Quando ele desabou, Rand perdeu a posse de saidin, e o Poder o abandonou. Ele mal teve força suficiente para apertar o ter’angreal contra o peito e rolar para longe de Asmodean. Ao levantar-se, parecia carregar o peso de uma montanha. Ele se aninhou em torno da figura com a esfera de cristal.
A terra parou de se mover. As colunas de vidro ainda estavam de pé — ele sentiu-se grato por isso; destruí-las teria sido como obliterar a história dos Aiel — mas Avendesora, que vivera por três mil anos em verdade e lenda, ardia em chamas feito uma tocha. Quanto ao restante de Rhuidean…

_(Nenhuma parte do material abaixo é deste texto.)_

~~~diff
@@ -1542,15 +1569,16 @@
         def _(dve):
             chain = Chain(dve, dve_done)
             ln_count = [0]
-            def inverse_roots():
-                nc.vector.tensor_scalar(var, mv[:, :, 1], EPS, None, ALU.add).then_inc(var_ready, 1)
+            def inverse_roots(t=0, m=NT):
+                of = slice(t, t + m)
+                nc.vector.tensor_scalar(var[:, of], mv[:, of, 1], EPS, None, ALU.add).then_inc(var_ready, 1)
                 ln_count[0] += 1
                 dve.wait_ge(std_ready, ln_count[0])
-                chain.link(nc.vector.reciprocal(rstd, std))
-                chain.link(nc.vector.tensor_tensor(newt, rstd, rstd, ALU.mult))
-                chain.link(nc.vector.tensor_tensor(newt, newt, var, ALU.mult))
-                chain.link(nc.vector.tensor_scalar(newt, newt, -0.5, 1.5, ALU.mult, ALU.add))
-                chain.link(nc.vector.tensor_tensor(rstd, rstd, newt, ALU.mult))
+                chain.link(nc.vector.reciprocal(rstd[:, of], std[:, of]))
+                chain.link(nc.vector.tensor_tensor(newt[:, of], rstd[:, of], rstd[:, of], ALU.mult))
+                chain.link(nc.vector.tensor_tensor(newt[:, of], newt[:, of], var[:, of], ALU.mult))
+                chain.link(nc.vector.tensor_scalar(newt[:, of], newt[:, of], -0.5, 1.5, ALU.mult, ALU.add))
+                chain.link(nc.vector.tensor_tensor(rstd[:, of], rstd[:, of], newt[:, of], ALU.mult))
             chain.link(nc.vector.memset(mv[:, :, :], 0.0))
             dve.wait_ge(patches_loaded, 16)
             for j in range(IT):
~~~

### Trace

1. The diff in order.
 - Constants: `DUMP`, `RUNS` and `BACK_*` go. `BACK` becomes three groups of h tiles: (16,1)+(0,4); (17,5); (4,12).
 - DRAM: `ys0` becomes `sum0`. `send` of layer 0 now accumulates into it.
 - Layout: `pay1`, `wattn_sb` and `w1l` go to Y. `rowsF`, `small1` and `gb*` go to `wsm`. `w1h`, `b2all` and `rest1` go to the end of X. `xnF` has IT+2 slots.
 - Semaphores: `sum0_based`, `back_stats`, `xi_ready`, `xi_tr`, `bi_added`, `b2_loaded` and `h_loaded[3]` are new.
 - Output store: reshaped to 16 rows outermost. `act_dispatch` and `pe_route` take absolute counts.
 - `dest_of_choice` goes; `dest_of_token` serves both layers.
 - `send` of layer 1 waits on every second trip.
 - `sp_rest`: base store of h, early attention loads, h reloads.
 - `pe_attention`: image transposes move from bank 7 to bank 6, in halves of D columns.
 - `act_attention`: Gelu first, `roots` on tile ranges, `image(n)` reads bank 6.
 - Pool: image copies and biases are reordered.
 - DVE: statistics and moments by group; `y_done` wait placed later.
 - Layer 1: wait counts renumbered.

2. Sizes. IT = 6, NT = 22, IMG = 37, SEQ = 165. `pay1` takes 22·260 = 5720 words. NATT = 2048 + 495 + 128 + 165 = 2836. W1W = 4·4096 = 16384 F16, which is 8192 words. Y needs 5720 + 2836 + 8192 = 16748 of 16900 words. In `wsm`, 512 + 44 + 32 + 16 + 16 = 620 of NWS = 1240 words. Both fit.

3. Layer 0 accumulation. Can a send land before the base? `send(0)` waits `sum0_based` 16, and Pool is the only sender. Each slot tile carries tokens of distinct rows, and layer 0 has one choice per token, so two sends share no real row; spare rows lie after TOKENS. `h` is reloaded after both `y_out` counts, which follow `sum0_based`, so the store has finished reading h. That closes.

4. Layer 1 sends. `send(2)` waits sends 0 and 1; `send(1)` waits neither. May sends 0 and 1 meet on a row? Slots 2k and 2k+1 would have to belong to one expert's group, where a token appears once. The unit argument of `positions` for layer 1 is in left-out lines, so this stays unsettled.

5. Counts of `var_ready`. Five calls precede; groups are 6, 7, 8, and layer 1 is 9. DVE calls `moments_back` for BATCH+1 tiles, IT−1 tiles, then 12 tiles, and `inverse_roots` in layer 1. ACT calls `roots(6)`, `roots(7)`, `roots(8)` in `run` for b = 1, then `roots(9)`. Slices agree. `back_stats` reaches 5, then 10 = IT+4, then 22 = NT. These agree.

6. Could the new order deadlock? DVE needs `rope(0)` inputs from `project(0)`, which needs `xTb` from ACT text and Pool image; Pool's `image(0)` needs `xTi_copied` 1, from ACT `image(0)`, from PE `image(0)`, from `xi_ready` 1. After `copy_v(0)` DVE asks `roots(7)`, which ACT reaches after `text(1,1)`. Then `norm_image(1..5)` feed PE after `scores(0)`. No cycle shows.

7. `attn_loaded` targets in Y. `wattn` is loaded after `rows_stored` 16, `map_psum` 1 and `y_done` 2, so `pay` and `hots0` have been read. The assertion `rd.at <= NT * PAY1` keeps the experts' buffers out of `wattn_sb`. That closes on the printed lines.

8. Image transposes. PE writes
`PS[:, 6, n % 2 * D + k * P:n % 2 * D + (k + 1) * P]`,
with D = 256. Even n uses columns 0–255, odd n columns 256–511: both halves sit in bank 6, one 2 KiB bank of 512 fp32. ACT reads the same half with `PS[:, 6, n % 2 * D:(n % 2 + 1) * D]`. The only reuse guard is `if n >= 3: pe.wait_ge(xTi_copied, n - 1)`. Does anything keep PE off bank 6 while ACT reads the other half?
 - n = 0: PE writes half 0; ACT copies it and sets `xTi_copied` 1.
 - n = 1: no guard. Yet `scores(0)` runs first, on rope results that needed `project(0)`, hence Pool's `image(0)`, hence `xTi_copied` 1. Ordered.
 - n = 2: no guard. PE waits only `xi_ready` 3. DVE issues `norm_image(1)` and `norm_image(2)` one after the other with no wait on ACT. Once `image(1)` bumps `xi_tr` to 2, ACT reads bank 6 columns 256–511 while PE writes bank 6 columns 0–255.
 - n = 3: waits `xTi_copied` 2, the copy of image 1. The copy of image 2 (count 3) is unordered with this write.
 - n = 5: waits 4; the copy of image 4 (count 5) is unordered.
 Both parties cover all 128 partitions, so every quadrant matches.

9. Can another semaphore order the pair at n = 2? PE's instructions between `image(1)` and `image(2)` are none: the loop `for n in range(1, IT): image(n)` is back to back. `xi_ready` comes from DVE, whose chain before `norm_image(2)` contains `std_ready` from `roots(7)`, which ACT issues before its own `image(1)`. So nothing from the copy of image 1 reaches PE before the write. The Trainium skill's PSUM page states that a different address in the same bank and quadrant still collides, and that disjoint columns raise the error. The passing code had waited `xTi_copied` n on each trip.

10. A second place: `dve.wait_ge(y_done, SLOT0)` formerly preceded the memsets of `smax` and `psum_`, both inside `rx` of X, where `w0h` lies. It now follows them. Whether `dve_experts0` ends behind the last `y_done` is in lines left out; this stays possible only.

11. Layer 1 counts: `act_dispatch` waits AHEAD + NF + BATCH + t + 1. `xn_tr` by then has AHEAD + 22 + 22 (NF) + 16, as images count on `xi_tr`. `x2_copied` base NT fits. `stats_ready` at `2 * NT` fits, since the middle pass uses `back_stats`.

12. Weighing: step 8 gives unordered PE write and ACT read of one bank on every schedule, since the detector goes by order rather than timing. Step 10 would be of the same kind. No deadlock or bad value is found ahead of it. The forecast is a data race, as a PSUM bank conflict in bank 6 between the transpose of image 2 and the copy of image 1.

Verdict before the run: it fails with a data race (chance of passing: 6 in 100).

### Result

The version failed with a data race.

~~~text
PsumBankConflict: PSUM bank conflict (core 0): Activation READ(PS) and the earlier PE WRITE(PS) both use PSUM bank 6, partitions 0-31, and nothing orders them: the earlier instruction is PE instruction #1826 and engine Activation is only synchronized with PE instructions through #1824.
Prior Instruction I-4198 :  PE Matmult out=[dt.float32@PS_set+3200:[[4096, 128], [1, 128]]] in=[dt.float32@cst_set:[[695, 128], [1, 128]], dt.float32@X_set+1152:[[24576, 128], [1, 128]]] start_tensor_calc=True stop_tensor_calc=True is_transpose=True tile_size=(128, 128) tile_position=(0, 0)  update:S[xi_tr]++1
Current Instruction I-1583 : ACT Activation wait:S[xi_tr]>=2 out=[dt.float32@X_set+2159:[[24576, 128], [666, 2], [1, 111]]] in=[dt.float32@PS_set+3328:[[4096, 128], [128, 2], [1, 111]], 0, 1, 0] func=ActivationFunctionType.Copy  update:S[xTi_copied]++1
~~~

Na esplanada, tudo parecia ter sido revirado por um gigante ensandecido. Metade dos imensos palácios e torres eram só pilhas de entulho, algumas adentrando a praça; gigantescas colunas tombadas desfiguravam as outras, havia paredes desmoronadas, e buracos abertos onde antes havia imensas janelas de vidro colorido. Uma rachadura percorria um caminho por toda a cidade, uma fenda no chão de cinquenta passadas de largura. A destruição não terminava ali. O domo de névoa que encobrira Rhuidean por tantos séculos estava se dissipando; seu interior já não cintilava, e a luz rígida do sol entrava pelas novas e imensas frestas. Logo adiante, o cume de Chaendaer parecia diferente, mais baixo. Do outro lado do vale, algumas das montanhas sem dúvida estavam mais baixas. Onde antes existia uma delas, na ponta mais a norte do vale, se estirava um leque de pedras e poeira.
Eu destruo. Eu sempre destruo! Luz, isso não vai acabar nunca?

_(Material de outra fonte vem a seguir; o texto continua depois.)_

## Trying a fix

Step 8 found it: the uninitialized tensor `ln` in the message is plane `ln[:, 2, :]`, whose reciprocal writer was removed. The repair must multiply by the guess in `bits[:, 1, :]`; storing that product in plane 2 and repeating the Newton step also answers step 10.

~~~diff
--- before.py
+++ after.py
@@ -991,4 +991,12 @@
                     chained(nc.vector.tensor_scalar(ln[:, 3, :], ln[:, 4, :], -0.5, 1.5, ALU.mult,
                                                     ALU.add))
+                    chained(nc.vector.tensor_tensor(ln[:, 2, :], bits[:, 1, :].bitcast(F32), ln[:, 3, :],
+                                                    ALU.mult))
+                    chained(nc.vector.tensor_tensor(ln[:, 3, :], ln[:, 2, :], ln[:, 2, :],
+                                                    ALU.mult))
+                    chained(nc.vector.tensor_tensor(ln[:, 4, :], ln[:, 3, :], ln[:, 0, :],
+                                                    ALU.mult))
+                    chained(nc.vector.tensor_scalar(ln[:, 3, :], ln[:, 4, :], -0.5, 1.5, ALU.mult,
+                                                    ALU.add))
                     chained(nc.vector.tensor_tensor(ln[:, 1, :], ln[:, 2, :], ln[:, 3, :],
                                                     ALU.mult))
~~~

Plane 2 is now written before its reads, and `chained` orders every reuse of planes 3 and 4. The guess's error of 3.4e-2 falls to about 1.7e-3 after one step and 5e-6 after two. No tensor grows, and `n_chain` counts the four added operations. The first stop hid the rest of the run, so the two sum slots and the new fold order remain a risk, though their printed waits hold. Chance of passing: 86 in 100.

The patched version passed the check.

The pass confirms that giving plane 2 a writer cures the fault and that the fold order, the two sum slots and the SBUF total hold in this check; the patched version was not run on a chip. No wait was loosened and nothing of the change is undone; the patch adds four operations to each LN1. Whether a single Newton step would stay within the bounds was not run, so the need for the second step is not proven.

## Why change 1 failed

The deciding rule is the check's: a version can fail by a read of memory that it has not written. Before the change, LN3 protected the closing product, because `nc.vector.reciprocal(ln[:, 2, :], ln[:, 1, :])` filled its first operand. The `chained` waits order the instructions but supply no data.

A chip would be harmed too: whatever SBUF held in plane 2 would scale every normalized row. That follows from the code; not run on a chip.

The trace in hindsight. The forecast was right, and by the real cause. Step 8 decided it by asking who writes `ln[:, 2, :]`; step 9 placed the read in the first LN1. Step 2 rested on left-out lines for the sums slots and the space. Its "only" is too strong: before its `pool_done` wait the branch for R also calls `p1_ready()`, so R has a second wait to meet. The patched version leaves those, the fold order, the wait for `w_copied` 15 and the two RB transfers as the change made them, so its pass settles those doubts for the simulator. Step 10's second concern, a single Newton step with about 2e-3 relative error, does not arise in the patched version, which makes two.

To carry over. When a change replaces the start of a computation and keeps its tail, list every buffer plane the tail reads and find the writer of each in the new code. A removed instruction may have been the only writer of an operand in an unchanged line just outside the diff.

Asmodean rolou de barriga para baixo e se ergueu, de quatro. Seus olhos encontraram Rand e o ter’angreal, e ele ameaçou engatinhar na direção deles.
Rand não podia canalizar nem uma faísca, mas havia aprendido a lutar antes de ter o primeiro pesadelo com a canalização. Ergueu o punho.
— Nem ouse pensar nisso.
O Abandonado parou, o corpo tremendo, cansado. Seu rosto desabou, mas o desespero e o desejo guerreavam dentro dele; ódio e medo cintilavam em seus olhos.
— Eu gosto muito de ver homens lutando, mas vocês dois não conseguem nem ficar de pé. — Lanfear posicionou-se à vista de Rand, avaliando a destruição. — Fizeram o trabalho completo. Conseguem sentir os vestígios? Este lugar foi blindado, de alguma forma. Vocês não deixaram nem o suficiente para eu poder dizer como. — Os olhos escuros da mulher de súbito se iluminaram, e ela ajoelhou-se diante de Rand, encarando o que ele segurava. — Então era disso que ele estava atrás. Pensei que estavam todos destruídos. Só resta a metade do único que eu já vi; ótima armadilha para uma Aes Sedai desatenta. — Ela estendeu a mão, e ele agarrou o ter’angreal com mais força. Ela sorria, mas um sorriso falso. — Fique com ele, claro. Para mim, é só uma estatueta. — Ela se levantou e sacudiu a poeira das saias, embora não fosse necessário. Quando percebeu que ele a observava, a mulher parou de perscrutar a esplanada tomada de entulho e escancarou ainda mais o sorriso. — O que você usou foi um dos dois sa’angreal sobre os quais lhe falei. Sentiu a imensidão dele? Sempre imaginei como deve ser. — Ela parecia ignorar a avidez da própria voz. — Com esses dois juntos, podemos destituir o Grande Senhor das Trevas em pessoa. Nós podemos, Lews Therin! Juntos.